** TASK TO COMPLETE **
Below is a block of records. Copy every line in it that contains the word "PEld".

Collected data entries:
☆ ☆ ☆ ☆ ☆ ☆ ☆

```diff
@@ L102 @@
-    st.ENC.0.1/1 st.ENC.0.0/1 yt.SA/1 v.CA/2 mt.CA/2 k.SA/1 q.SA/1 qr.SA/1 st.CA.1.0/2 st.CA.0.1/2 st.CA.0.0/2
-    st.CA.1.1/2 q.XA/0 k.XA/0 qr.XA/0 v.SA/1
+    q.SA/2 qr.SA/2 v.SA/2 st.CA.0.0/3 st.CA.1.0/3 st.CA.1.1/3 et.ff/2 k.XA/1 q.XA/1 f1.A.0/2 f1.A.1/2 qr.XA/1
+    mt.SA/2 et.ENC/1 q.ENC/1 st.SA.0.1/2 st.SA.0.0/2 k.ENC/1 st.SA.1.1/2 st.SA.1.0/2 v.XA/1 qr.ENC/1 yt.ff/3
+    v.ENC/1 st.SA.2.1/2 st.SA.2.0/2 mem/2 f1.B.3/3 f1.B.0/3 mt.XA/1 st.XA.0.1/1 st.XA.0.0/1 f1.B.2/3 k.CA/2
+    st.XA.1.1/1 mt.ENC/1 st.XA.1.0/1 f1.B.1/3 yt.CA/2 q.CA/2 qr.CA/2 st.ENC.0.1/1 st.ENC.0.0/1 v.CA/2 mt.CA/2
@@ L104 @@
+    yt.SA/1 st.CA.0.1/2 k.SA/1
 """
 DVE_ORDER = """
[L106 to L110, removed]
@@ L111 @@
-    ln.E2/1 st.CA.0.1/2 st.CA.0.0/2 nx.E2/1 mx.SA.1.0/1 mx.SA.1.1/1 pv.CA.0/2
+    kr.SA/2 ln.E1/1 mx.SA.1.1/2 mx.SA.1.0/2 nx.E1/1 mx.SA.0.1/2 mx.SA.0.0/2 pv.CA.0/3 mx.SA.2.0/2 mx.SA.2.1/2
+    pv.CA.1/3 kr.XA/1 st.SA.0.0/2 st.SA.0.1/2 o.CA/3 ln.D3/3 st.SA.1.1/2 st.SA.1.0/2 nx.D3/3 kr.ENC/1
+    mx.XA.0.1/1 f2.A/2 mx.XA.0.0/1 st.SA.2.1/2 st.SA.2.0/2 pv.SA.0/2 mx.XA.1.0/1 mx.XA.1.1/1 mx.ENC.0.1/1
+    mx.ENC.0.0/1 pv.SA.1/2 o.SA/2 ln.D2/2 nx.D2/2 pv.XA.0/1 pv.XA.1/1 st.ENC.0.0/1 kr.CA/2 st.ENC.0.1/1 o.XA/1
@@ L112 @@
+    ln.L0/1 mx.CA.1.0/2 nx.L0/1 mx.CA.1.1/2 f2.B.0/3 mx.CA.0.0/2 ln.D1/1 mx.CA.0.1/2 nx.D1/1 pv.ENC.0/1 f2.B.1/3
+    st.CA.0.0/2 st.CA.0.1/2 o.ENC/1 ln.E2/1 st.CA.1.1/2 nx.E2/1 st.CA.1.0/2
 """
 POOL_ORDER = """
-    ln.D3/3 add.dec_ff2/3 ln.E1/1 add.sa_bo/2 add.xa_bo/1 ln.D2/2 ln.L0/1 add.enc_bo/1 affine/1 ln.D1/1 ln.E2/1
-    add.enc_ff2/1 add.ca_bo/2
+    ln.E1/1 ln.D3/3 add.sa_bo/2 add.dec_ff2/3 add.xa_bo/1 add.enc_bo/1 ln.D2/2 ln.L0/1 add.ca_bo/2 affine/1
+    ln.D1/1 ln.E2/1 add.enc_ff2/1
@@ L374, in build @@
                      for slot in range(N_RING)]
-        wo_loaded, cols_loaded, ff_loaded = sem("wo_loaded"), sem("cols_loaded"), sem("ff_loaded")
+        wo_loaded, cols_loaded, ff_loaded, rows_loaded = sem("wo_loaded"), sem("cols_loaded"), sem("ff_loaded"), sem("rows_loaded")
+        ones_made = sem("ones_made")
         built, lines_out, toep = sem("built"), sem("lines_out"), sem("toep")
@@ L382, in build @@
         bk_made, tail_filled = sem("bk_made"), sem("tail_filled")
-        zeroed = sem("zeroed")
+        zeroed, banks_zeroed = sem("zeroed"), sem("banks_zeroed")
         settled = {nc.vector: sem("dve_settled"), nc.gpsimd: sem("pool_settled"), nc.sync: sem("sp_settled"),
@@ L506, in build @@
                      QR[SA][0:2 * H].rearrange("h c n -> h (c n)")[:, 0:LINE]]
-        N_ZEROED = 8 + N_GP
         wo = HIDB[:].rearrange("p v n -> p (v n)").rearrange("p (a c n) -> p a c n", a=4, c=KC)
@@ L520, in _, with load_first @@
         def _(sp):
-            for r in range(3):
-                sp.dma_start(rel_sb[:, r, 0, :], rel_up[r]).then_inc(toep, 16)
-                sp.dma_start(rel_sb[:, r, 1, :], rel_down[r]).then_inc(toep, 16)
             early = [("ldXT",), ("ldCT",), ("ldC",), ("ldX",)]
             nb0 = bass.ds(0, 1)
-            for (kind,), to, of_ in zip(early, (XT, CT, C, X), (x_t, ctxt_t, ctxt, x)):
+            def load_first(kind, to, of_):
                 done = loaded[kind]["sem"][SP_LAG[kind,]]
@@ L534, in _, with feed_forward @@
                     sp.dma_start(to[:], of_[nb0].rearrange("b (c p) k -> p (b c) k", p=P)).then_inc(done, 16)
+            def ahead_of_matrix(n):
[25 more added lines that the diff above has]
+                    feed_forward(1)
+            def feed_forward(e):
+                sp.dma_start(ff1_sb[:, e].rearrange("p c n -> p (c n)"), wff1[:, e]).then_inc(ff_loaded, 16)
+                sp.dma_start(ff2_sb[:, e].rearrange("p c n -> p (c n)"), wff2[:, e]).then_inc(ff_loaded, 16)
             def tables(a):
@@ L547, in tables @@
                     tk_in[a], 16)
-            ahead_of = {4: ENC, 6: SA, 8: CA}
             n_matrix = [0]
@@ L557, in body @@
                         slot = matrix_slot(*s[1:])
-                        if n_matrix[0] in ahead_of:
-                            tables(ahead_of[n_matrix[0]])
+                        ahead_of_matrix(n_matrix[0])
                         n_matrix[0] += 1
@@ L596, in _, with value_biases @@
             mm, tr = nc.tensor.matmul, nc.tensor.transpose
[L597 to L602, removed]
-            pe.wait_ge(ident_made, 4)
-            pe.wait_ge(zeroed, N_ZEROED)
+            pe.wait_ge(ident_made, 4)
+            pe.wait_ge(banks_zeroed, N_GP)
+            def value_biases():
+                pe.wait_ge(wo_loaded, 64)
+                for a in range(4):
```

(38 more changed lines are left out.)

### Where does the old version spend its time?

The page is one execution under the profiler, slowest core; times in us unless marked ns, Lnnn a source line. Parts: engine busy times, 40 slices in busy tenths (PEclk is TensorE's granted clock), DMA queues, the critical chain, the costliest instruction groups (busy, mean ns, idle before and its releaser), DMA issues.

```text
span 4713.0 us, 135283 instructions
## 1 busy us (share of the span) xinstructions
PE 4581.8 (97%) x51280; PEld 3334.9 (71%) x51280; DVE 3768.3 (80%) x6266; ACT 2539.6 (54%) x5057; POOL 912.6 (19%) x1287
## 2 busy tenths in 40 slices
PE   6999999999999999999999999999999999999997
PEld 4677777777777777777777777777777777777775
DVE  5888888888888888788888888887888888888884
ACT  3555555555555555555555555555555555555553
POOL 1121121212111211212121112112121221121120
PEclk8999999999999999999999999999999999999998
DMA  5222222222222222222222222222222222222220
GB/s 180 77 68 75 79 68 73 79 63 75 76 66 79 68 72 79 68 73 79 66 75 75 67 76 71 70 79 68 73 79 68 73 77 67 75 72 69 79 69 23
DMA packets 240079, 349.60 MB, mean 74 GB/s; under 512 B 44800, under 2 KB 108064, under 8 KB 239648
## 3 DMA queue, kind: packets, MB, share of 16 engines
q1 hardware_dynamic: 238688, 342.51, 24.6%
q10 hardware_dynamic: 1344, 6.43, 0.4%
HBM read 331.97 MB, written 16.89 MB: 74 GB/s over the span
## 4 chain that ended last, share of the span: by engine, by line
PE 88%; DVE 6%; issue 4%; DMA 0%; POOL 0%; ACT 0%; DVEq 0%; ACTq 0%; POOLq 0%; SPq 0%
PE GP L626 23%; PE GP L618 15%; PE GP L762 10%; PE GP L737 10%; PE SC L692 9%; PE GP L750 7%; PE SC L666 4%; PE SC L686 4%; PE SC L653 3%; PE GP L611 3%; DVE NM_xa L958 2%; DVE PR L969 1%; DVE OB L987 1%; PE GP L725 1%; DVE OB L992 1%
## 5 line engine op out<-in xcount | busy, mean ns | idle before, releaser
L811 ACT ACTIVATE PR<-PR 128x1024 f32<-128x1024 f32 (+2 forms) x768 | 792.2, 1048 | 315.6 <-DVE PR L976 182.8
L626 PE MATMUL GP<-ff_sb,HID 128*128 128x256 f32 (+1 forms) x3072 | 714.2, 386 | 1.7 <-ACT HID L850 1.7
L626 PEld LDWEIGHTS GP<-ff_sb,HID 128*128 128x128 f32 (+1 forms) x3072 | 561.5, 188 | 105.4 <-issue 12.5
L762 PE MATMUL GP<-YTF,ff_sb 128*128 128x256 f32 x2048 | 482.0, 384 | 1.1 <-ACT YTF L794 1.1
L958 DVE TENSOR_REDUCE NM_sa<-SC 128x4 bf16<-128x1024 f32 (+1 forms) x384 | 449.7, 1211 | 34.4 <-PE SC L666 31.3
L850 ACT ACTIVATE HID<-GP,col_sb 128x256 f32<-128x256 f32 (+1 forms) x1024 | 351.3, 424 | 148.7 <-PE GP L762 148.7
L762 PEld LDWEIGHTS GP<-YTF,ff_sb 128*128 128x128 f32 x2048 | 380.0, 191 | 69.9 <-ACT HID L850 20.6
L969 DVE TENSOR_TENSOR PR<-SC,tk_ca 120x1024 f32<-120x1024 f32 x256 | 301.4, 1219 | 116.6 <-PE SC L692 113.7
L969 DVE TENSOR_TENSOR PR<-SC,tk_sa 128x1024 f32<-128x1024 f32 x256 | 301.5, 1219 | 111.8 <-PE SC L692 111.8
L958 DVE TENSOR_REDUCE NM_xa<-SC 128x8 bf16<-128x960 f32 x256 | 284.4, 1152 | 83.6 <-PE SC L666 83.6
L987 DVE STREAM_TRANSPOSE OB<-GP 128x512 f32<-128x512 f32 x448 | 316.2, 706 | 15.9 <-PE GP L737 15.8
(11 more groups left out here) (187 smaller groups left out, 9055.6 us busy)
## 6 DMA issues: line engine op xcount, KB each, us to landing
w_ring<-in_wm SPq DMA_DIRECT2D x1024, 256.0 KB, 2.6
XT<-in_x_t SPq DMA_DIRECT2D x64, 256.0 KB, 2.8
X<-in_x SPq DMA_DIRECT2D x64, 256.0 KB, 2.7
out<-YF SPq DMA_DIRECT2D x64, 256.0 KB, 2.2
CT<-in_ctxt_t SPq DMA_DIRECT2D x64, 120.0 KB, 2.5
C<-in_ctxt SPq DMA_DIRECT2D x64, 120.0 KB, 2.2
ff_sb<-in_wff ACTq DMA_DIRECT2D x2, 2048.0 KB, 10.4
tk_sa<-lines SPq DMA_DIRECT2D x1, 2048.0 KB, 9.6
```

☆ ☆ ☆ ☆ ☆ ☆ ☆

** SOLUTION TO THE PROBLEM **
PE 4581.8 (97%) x51280; PEld 3334.9 (71%) x51280; DVE 3768.3 (80%) x6266; ACT 2539.6 (54%) x5057; POOL 912.6 (19%) x1287
PEld 4677777777777777777777777777777777777775
L626 PEld LDWEIGHTS GP<-ff_sb,HID 128*128 128x128 f32 (+1 forms) x3072 | 561.5, 188 | 105.4 <-issue 12.5
L762 PEld LDWEIGHTS GP<-YTF,ff_sb 128*128 128x128 f32 x2048 | 380.0, 191 | 69.9 <-ACT HID L850 20.6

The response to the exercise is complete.